Compilation album by Yanni
- Released: November 12, 1991
- Genre: Instrumental
- Length: 50:23
- Label: Private Music
- Producers: Peter Baumann; Yanni;

Yanni chronology
| Reflections of Passion (1990) | In Celebration of Life (1991) | Romantic Moments (1992) |

= In Celebration of Life =

In Celebration of Life is the second compilation album and seventh album overall by Greek keyboardist and composer Yanni, released on the Private Music label in 1991. The album peaked at #3 on Billboards Top New Age Albums chart and at #60 on the Billboard 200 in the same year.

==Background==
Yanni expresses the euphoria of life's greatest moments in this collection of 10 powerful and uplifting works. Like its predecessor, Reflections of Passion, it consisted mostly of songs taken from Yanni's four previous albums. Unlike Reflections of Passion, it did not include any new material nor any songs from Yanni's debut album, Optimystique.
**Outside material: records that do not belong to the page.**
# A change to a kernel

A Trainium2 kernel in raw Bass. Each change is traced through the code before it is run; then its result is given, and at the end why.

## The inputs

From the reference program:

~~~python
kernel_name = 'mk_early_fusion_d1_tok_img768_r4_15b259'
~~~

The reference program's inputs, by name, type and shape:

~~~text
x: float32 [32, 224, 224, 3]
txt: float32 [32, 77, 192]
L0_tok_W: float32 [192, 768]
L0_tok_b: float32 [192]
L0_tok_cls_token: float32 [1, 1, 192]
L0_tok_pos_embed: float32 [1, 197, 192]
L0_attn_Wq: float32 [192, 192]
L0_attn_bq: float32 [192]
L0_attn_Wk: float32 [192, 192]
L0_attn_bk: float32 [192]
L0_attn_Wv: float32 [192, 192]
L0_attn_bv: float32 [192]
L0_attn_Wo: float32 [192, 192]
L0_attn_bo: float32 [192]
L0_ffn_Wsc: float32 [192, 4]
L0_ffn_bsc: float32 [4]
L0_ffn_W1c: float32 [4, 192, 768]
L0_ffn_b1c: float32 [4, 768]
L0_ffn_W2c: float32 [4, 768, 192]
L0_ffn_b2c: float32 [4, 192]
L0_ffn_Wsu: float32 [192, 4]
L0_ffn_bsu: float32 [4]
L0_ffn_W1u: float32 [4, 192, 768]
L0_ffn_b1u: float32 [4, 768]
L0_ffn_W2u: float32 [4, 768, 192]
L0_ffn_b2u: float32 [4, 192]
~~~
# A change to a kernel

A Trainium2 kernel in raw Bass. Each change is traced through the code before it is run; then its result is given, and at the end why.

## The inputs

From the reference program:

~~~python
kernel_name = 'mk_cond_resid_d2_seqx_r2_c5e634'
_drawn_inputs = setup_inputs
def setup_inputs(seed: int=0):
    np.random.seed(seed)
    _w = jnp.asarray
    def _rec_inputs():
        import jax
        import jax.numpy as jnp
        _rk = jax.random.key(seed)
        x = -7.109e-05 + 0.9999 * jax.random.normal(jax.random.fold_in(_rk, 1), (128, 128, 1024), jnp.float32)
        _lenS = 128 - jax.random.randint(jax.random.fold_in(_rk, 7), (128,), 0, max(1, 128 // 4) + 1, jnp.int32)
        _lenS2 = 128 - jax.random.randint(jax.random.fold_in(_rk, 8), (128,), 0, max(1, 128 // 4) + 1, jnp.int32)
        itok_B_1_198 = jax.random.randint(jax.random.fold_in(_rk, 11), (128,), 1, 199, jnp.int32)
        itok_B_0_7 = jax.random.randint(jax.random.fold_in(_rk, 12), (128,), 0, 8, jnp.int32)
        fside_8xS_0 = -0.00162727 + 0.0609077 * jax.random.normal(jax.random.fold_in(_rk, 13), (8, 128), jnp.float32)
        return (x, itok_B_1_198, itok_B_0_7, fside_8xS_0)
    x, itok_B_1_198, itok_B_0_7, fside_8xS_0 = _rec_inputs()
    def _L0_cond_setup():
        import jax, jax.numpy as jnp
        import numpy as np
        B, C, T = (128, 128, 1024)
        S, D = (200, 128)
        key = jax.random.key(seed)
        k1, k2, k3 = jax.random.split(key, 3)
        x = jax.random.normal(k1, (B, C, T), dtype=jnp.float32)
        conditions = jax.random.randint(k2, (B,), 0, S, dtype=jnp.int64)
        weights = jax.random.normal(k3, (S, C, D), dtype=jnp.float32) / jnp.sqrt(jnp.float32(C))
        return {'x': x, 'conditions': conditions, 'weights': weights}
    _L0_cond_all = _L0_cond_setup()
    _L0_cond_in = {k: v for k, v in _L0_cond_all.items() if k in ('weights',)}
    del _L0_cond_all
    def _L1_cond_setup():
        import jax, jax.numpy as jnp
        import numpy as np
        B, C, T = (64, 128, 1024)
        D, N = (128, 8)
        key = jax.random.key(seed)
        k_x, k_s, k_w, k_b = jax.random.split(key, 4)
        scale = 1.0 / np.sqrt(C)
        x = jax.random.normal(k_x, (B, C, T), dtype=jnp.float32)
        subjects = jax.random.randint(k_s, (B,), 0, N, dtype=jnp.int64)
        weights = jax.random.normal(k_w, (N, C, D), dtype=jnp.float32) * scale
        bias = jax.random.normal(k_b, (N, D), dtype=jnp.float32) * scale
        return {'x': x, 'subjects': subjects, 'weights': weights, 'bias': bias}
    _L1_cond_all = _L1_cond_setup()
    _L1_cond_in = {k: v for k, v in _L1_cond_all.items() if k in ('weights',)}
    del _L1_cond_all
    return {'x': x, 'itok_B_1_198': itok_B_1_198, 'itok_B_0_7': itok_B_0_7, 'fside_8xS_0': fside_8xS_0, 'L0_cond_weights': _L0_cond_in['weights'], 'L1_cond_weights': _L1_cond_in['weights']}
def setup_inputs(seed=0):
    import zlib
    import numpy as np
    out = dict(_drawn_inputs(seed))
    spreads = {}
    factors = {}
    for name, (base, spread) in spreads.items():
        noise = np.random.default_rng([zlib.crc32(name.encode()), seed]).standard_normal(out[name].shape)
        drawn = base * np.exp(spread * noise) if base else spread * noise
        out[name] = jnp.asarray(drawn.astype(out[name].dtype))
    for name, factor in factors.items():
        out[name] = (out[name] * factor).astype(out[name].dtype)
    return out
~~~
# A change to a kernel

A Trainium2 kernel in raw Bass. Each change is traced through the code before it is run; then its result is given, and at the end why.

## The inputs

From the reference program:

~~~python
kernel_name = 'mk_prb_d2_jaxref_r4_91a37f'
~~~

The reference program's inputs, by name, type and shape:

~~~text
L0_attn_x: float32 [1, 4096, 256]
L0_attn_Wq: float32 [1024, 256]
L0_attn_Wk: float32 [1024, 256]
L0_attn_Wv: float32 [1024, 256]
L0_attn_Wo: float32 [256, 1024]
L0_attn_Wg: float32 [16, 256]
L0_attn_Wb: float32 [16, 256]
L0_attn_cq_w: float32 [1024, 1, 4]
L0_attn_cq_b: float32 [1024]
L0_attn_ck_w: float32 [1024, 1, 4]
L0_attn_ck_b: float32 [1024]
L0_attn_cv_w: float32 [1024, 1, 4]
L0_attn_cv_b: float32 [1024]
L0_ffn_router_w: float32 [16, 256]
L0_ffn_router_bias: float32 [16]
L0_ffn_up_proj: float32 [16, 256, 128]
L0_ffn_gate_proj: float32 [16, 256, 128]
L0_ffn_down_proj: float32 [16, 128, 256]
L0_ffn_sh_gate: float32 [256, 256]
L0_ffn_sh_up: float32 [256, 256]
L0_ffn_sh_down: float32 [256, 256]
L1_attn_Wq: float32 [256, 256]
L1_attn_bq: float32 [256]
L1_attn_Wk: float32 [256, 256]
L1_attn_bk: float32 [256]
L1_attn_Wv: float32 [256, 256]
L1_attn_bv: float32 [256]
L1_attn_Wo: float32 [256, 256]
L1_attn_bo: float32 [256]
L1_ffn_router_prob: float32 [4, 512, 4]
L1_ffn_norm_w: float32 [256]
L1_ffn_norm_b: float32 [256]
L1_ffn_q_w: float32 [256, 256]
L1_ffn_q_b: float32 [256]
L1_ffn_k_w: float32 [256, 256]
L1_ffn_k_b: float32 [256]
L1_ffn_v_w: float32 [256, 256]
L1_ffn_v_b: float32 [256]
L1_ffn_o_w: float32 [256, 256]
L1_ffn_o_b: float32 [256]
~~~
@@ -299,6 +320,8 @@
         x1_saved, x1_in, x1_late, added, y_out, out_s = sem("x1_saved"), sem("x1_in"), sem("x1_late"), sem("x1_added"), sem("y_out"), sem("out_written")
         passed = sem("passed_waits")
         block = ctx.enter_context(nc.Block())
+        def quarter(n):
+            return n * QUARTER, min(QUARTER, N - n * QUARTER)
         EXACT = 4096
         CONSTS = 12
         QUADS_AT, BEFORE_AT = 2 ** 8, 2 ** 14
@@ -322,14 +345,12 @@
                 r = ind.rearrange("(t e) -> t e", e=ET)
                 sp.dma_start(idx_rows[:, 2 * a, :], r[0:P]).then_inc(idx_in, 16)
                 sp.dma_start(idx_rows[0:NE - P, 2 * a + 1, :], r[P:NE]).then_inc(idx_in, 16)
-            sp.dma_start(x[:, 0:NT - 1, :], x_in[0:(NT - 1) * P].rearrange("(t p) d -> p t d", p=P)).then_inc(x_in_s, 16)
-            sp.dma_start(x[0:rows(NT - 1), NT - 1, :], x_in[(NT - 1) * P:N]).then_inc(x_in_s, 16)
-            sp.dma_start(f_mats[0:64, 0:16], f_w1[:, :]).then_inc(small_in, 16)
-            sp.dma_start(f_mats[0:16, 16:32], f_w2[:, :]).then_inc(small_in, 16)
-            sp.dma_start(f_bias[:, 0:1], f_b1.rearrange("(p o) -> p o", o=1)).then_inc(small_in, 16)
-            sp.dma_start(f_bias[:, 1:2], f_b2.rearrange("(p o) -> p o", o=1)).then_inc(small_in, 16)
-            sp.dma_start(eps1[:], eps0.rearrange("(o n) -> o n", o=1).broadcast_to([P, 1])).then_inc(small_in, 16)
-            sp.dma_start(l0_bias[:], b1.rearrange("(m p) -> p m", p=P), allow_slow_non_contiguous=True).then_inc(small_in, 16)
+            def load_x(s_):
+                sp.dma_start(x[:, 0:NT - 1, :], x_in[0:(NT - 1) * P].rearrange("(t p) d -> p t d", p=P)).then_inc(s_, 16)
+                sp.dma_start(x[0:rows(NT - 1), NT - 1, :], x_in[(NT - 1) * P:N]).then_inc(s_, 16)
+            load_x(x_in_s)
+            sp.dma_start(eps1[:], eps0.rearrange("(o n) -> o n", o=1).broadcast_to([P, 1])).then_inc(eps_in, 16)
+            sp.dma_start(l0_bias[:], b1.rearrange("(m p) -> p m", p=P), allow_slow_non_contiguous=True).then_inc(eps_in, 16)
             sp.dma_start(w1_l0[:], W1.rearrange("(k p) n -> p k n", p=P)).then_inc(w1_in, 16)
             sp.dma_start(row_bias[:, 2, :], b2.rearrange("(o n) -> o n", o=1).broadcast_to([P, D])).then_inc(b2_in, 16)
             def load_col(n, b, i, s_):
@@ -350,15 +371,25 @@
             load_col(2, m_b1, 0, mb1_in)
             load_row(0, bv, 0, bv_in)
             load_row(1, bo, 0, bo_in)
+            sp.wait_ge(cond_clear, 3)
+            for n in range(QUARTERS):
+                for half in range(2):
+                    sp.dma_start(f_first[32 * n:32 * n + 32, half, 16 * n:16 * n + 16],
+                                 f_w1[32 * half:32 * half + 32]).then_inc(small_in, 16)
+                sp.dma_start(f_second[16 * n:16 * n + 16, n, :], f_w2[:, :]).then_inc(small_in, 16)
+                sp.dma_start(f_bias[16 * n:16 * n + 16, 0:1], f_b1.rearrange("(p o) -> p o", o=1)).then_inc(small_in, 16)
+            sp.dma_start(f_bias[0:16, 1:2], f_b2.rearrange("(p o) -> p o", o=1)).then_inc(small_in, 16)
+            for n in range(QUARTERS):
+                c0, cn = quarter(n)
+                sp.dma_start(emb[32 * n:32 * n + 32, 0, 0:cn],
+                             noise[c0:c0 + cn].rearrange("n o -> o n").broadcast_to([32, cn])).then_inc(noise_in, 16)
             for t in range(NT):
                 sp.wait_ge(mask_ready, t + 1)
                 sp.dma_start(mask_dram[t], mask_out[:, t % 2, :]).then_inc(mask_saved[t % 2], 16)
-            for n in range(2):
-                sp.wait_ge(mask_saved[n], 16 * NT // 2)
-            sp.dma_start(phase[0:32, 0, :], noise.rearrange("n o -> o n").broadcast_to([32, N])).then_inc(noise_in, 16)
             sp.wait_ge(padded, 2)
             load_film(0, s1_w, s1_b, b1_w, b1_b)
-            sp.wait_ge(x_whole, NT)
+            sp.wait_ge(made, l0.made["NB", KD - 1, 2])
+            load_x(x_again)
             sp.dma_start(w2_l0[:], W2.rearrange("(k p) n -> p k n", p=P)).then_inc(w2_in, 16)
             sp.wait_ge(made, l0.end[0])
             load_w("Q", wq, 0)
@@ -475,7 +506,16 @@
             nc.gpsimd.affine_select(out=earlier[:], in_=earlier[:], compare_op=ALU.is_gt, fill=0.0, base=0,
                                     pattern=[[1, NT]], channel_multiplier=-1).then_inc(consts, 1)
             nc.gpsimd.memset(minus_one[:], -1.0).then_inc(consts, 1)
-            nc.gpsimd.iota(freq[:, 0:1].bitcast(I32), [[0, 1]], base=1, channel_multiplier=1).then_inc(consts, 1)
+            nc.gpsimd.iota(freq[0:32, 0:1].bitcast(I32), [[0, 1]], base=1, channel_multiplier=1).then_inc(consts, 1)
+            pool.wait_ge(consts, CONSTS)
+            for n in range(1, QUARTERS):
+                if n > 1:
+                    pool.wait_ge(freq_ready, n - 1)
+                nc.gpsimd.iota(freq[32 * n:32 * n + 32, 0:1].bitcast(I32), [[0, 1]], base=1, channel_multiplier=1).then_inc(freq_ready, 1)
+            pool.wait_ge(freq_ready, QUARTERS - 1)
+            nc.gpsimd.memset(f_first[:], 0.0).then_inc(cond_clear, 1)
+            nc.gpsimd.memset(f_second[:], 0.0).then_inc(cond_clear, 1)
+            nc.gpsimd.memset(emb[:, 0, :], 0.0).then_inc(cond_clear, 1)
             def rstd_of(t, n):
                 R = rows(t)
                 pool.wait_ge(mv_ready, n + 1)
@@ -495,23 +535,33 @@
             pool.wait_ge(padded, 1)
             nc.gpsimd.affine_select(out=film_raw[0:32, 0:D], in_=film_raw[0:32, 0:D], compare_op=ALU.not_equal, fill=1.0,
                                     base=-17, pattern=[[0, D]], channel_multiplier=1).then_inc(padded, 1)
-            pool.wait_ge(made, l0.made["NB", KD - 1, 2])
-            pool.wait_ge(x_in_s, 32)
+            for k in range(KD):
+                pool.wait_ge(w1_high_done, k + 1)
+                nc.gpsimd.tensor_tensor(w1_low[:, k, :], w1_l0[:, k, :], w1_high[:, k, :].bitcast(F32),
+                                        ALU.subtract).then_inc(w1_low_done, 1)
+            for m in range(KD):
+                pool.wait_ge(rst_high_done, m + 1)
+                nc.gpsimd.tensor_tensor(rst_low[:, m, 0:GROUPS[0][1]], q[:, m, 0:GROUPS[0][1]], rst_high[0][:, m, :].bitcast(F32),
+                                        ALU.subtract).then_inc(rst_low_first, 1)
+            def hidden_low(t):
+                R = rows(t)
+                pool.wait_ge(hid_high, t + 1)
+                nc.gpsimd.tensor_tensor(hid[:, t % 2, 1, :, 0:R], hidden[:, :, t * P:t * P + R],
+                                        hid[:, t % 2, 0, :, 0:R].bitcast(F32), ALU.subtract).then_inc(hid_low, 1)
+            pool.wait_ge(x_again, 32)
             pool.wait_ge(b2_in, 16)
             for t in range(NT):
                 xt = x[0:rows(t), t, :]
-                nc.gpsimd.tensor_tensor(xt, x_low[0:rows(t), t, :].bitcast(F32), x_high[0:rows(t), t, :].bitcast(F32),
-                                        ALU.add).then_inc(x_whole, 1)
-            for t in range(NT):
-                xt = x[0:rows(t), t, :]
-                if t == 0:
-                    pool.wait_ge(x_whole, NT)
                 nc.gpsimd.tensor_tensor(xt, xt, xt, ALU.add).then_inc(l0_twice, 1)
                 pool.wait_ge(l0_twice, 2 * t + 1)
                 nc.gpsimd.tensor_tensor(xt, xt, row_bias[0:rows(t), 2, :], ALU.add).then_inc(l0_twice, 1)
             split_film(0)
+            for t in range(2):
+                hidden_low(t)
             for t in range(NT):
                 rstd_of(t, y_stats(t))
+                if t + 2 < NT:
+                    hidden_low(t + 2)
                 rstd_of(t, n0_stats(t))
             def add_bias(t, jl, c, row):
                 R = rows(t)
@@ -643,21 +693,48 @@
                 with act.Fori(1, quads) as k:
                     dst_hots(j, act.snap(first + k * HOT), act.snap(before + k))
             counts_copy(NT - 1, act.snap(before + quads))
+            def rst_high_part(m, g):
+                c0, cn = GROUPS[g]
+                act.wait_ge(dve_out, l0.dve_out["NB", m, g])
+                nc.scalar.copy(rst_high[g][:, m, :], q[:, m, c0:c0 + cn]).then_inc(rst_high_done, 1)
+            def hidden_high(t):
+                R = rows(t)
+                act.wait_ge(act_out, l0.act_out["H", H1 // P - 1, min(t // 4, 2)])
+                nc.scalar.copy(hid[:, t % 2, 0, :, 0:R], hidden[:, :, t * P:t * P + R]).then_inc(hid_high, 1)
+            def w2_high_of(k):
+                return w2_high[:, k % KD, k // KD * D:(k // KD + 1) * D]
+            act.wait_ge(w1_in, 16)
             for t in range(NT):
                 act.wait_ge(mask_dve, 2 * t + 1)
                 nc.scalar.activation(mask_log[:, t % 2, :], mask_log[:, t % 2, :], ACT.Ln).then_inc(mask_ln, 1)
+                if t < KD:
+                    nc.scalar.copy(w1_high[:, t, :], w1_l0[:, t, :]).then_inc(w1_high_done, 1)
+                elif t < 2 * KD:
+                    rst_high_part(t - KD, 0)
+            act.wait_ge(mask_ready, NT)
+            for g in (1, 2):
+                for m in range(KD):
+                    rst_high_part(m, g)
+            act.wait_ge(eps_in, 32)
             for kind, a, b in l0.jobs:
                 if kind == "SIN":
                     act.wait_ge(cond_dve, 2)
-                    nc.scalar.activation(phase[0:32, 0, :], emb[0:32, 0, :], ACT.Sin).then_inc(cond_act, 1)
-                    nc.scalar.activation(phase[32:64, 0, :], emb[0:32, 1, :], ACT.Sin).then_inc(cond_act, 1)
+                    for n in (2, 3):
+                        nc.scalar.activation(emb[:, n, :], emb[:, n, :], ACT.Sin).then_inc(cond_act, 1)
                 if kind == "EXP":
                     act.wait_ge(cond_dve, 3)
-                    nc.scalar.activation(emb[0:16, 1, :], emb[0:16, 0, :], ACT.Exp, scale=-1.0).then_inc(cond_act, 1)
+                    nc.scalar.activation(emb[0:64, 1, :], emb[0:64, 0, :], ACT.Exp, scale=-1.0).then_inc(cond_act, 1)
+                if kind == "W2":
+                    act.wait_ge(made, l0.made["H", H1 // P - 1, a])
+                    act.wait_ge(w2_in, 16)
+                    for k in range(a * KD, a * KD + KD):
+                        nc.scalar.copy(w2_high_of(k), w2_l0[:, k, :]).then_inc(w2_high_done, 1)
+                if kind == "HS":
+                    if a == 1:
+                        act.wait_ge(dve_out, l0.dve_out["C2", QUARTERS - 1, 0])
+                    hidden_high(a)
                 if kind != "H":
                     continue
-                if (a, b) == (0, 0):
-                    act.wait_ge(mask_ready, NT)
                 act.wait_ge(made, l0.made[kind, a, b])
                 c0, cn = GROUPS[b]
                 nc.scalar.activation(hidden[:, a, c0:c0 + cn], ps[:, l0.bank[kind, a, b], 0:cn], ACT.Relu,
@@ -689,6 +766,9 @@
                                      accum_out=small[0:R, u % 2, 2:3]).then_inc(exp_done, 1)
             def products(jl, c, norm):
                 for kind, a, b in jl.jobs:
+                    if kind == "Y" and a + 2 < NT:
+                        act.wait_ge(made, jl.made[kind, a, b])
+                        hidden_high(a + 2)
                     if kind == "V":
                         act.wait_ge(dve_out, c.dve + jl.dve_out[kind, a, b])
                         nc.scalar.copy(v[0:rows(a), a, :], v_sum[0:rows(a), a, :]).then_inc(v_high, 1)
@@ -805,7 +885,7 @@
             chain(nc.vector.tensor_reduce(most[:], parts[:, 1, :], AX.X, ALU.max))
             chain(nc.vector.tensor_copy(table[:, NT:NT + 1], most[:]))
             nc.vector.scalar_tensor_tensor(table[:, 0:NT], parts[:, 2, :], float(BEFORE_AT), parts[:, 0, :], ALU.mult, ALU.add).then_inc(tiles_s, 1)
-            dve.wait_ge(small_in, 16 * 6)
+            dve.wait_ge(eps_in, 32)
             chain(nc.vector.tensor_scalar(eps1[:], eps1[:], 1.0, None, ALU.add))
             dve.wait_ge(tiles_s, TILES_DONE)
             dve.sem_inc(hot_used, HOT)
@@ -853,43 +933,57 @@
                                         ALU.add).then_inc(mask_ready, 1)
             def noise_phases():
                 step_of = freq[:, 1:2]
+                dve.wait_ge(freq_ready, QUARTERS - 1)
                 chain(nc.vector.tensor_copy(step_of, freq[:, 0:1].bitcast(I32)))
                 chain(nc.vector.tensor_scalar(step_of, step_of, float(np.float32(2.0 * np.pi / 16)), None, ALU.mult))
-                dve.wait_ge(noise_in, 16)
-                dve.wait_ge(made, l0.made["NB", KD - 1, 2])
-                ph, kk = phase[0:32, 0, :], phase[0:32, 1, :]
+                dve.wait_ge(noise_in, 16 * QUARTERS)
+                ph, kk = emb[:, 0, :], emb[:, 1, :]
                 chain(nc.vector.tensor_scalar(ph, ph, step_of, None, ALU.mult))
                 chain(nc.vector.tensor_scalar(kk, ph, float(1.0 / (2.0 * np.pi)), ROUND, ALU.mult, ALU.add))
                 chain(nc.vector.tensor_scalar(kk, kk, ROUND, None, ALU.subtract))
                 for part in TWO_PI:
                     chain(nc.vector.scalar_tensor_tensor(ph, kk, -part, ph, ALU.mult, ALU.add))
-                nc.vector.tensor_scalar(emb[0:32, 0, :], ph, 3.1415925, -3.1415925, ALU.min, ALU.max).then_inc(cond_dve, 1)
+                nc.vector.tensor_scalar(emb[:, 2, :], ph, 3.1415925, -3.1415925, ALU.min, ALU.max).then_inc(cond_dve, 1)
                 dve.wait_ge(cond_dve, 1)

However, it did include one song ("Song for Antarctica") taken from a multi-artist benefit album, Polar Shift.

To support the album, Yanni embarked on a 30-city tour called the Revolution in Sound Tour, which consists of two other keyboardists that will use 35 synthesizers to replicate the studio version of the songs, a percussion section, bass player and a string quartet made up of three violins and a cello.

==Track listing==

| No. | Title | Original album | Length |
|---|---|---|---|
| 1. | "Santorini" | Keys to Imagination | 4:34 |
| 2. | "Song for Antarctica" | Polar Shift | 4:23 |
| 3. | "Marching Season" | Chameleon Days | 5:34 |
| 4. | "Walkabout" | Chameleon Days | 4:32 |
| 5. | "Keys to Imagination" | Keys to Imagination | 5:13 |
| 6. | "Looking Glass" | Keys to Imagination | 6:35 |
| 7. | "Someday" | Niki Nana | 4:34 |
| 8. | "Within Attraction" | Out of Silence | 4:12 |
| 9. | "Standing in Motion" | Out of Silence | 5:20 |
| 10. | "Sand Dance" | Out of Silence | 5:10 |

== Personnel ==
- All music produced by Peter Baumann & Yanni
- All music composed by Yanni
- Mastered by Bernie Grundman at Bernie Grundman Mastering. Los Angeles, CA
- All music published by 23rd Street Publishing, Inc (ASCAP)
- Management: Jeff D. Klein
- Cover Photography by Kevin Mazur
- Inside Photography by Lynn Goldsmith

==Critical reception==

In a review for AllMusic, Johnny Loftus called the album "a solid overview of the new age composer's initial work, displaying all of the tenets that have made his music so popular over the years." He concluded that "fans will have most, if not all of the material here, but newcomers might enjoy In Celebration of Life ."

Professional ratings
Review scores
| Source | Rating |
| AllMusic | Star Half star |

==Revolution in Sound Tour==

===Tour dates===

| Date | City | Country | Venue |
| May 5, 1991 | Norfolk | United States | Chrysler Hall |
| May 7, 1991 | Easton | State Theatre |
| May 15, 1991 | Detroit | Fox Theatre |
| May 26, 1991 | Denver | Paramount Theatre |
| May 30, 1991 | San Diego | Copley Symphony Hall |
| June 2, 1991 | Berkeley | Berkeley Community Theatre |
| June 4, 1991 | San Rafael | Marin Veterans' Memorial Auditorium |

===The band and concert===

Yanni played a selection songs from his sixth Private Music albums for a two-hour completely live and showcases performance of Yanni's music, such as misty-roses pieces like "Secret Vows", "In the Mirror", "Nostalgia" and the title track of his latest release, "Reflections of Passion". Yanni and two additional keyboardist (Bradley Joseph & Amy Shiotani) are backed by a rhythm section headed by Charlie Adams on drums, with Michael Bruno on percussion and Osama Afifi on bass, and a string section featuring Charlie Bisharat and Karen Briggs on violin, and Sachi McHenry on cello.

- Charlie Adams - drums
- Osama Afifi - bass guitar
- Charlie Bisharat - violin
- Karen Briggs - violin
- Michael Bruno - percussion
- Amy Shiotani - keyboards
- Bradley Joseph - keyboards
- Sachi McHenry - cello

==Certifications==

| Region | Certification | Certified units/sales |
| United States (RIAA) | Gold | 500,000^{^} |
^{^} Shipments figures based on certification alone.